Imagine a cluster of 3 nodes (Node A, Node B, Node C). Initially, all are followers.

• Time 0: All nodes start. Node A's election timeout is the shortest.
• Time 10 (arbitrary): Node A times out, becomes a candidate, term 1, votes for itself, sends RequestVote to B and C.
• Time 12: Node B receives RequestVote from A (term 1). B has not voted, so it votes for A.
• Time 13: Node C receives RequestVote from A (term 1). C has not voted, so it votes for A.
• Time 14: Node A receives votes from B and C. It has a majority (2 out of 3, including itself), becomes leader for term 1. Node A starts sending heartbeats.

Input: A cluster of 3 nodes, initial state: all followers.
Output: Node A becomes the leader after initiating an election.
Explanation: Node A times out first, becomes a candidate, requests votes, and receives a majority, thus becoming the leader.

Example 2: Log Replication

Assume Node A is the leader (term 1).

• Leader A: Receives a client command "SetX=10". Appends this to its log as entry (term=1, index=1, command="SetX=10").
• Leader A: Sends AppendEntries RPC to Node B and Node C, including the new log entry.
• Node B: Receives AppendEntries. Appends the entry to its log: (term=1, index=1, command="SetX=10"). Responds to A with success.
• Node C: Receives AppendEntries. Appends the entry to its log: (term=1, index=1, command="SetX=10"). Responds to A with success.
• Leader A: Receives acknowledgments from B and C. Now, entry (term=1, index=1) is considered committed.

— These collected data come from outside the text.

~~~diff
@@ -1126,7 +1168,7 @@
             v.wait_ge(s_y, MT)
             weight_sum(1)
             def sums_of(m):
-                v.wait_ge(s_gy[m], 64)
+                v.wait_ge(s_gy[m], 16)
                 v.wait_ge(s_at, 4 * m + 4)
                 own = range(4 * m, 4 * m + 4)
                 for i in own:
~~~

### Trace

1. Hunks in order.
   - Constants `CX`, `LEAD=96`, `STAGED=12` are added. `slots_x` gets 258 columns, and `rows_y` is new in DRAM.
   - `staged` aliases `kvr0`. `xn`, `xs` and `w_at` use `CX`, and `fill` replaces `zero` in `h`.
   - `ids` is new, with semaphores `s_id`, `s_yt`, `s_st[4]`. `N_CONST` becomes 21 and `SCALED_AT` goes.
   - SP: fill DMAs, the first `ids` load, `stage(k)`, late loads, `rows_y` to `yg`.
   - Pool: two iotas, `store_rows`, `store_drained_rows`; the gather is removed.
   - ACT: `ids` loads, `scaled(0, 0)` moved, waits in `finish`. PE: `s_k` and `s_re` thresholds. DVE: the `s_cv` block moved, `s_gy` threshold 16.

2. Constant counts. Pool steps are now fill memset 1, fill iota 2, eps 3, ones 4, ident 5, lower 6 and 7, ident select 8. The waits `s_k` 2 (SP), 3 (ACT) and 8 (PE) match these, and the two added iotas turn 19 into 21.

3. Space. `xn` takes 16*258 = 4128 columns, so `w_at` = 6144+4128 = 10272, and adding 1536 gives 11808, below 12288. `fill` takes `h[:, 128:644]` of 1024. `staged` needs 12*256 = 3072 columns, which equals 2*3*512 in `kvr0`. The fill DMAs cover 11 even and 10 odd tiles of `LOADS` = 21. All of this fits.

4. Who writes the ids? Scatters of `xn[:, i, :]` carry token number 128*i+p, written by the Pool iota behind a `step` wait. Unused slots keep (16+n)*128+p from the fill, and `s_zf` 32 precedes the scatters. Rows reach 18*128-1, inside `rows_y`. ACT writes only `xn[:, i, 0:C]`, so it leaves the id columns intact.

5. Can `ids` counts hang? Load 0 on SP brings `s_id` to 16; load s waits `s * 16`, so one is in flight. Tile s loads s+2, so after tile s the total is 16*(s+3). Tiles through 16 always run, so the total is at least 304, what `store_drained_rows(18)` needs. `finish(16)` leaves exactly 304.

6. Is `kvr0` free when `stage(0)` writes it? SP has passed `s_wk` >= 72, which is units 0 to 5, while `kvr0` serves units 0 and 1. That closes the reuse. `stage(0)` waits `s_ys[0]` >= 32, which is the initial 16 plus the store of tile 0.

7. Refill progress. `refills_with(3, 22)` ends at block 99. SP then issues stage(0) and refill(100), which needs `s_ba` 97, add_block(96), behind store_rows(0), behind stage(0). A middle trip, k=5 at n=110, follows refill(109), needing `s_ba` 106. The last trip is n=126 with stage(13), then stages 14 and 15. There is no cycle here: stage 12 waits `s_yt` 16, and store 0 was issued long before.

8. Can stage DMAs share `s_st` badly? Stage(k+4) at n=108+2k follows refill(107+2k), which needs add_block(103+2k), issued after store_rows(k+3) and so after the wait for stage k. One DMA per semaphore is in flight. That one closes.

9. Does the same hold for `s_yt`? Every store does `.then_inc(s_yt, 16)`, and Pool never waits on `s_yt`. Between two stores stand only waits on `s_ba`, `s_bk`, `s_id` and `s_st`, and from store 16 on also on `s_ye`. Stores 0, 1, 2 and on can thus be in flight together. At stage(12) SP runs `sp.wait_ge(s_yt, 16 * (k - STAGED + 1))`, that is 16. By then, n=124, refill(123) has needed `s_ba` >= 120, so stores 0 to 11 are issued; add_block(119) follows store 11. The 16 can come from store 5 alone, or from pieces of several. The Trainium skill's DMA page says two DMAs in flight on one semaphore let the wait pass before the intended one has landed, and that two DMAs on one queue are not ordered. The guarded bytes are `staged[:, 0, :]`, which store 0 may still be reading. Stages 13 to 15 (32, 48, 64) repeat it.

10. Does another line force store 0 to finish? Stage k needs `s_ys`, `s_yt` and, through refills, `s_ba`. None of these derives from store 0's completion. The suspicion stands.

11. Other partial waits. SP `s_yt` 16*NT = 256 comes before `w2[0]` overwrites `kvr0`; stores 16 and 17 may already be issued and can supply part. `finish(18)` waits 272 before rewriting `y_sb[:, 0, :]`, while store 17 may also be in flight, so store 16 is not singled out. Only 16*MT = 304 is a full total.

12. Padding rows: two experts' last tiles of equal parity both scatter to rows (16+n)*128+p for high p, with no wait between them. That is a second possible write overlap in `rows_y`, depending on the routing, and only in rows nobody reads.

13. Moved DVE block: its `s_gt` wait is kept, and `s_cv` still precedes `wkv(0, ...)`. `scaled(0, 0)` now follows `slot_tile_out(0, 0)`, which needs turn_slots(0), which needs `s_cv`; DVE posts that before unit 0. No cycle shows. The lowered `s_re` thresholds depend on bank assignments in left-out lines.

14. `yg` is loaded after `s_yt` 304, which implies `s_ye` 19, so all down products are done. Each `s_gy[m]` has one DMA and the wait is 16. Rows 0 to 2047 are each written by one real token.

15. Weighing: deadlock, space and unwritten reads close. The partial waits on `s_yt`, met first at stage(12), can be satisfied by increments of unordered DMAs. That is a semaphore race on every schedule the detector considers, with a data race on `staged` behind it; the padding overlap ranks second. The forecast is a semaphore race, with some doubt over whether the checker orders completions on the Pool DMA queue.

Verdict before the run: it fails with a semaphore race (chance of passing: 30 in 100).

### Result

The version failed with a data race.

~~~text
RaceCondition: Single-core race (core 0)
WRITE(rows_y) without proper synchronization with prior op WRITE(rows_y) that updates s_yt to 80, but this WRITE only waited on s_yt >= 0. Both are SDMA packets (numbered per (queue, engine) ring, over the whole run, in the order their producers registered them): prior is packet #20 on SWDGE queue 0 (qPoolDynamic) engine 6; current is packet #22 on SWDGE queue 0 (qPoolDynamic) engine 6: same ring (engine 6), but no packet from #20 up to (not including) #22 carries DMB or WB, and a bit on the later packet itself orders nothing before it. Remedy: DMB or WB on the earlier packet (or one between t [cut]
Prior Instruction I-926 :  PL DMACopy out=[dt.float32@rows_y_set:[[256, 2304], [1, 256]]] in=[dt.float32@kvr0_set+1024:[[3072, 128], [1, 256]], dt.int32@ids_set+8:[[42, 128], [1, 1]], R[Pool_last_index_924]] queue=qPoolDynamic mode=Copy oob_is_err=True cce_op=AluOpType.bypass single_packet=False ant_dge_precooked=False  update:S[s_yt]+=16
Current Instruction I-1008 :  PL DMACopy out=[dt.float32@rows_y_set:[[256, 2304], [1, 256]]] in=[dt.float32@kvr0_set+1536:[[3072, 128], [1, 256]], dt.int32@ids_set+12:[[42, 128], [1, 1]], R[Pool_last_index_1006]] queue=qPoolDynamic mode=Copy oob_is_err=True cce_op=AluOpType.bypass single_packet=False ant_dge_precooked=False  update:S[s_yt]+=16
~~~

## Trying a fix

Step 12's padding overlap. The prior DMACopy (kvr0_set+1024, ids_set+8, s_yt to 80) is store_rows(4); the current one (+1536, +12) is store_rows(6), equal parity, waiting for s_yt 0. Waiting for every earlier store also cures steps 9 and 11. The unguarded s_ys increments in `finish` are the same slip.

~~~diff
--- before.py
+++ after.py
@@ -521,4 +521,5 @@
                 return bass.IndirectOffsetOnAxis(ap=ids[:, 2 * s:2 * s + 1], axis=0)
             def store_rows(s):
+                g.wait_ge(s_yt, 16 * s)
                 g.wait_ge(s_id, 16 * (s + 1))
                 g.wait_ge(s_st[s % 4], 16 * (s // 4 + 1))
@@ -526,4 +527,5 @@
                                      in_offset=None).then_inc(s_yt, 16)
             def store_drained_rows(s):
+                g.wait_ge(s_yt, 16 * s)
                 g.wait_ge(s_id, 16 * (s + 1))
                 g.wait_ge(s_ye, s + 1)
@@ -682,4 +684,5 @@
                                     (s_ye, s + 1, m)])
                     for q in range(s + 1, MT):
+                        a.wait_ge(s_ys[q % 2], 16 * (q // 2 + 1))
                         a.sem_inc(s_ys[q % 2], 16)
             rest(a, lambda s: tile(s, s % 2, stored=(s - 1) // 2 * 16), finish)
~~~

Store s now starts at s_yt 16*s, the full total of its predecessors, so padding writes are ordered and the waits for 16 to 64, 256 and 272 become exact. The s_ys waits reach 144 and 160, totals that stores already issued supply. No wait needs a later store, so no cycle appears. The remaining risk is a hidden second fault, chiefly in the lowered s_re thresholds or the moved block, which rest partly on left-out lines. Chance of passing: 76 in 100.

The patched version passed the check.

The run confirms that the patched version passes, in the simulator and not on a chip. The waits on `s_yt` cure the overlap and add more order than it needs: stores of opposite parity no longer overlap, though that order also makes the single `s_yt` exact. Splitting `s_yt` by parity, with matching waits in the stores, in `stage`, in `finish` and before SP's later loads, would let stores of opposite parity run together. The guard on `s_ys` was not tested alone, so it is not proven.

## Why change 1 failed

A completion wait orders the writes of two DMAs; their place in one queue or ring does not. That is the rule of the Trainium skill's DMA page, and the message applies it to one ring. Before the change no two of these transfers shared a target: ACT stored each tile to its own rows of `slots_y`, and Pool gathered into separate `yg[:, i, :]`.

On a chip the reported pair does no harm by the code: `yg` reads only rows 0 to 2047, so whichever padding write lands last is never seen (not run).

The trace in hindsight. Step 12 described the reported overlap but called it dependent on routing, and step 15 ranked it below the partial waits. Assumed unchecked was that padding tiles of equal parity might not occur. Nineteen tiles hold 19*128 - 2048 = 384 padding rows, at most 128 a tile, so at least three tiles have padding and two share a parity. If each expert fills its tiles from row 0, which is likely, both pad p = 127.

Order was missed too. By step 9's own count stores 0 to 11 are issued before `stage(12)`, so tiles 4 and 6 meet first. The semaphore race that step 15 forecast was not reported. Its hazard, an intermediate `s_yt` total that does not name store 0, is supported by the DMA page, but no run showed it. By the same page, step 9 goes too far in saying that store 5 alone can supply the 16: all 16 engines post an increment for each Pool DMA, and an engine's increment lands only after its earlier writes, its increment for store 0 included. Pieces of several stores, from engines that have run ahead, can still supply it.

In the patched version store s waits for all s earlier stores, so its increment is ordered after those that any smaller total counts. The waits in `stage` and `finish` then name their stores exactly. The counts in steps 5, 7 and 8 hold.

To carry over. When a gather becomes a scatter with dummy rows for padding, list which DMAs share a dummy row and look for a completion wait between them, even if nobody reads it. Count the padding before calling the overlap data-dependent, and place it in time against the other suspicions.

Input: Node A is leader. Cluster has 3 nodes. Client sends command "SetX=10" to A.
Output: Log entry `(term=1, index=1, command="SetX=10")` is replicated to Node B and Node C, and considered committed by Node A.
Explanation: The leader appends the command to its log and replicates it to followers. Upon receiving a majority of acknowledgments, the entry is committed.

Example 3: Leader Failure and Re-election

Cluster of 3 nodes (A, B, C). A is the leader.

• Scenario: Node A suddenly stops responding (simulated failure).
• Node B and C (Followers): Haven't received heartbeats from A for their election timeout period.
• Node B: Times out, becomes candidate, term 2, votes for itself, sends RequestVote to C.
• Node C: Receives RequestVote from B (term 2). C's current term might be 1 (from A's leadership). C votes for B.
• Node B: Receives vote from C. Has majority (2/3). Becomes leader for term 2.
• (Eventually, A might recover and become a follower in the new term)

Input: A cluster of 3 nodes. Node A is leader. Node A then fails.
Output: Node B or C (whichever times out first) becomes the new leader after a new election.
Explanation: When the leader fails, followers time out and initiate a new election. A new leader is elected in the next term.

Constraints

• You will simulate a cluster of 3 to 5 nodes.
• The communication between nodes will be simulated using Python's built-in data structures (e.g., queues, lists) or simple object interactions. No actual network programming is required.
• The implementation should be in Python.
• Your solution should handle node failures and recoveries by stopping and starting node simulations.
• Focus on the core Raft logic; complex optimizations or advanced RPC error handling are not required for this challenge.

Notes

• You will need to manage the state of each node (Follower, Candidate, Leader) and its current term.
• Randomizing election timeouts is crucial for preventing split votes. A common approach is to pick a random value within a given range (e.g., 150-300ms).
• Consider how you will manage timers for election timeouts and heartbeat intervals.
• Think about how messages (like RequestVote and AppendEntries) will be structured and passed between simulated nodes.
• A common way to model RPCs in a simulation is to have a central "message bus" or directly call methods on other node objects, passing the message data.
• The concept of "committed" log entries is important. In Raft, an entry is committed when it is replicated to a majority of servers. For this simplified challenge, you can consider an entry committed on the leader once it has been acknowledged by a majority of followers.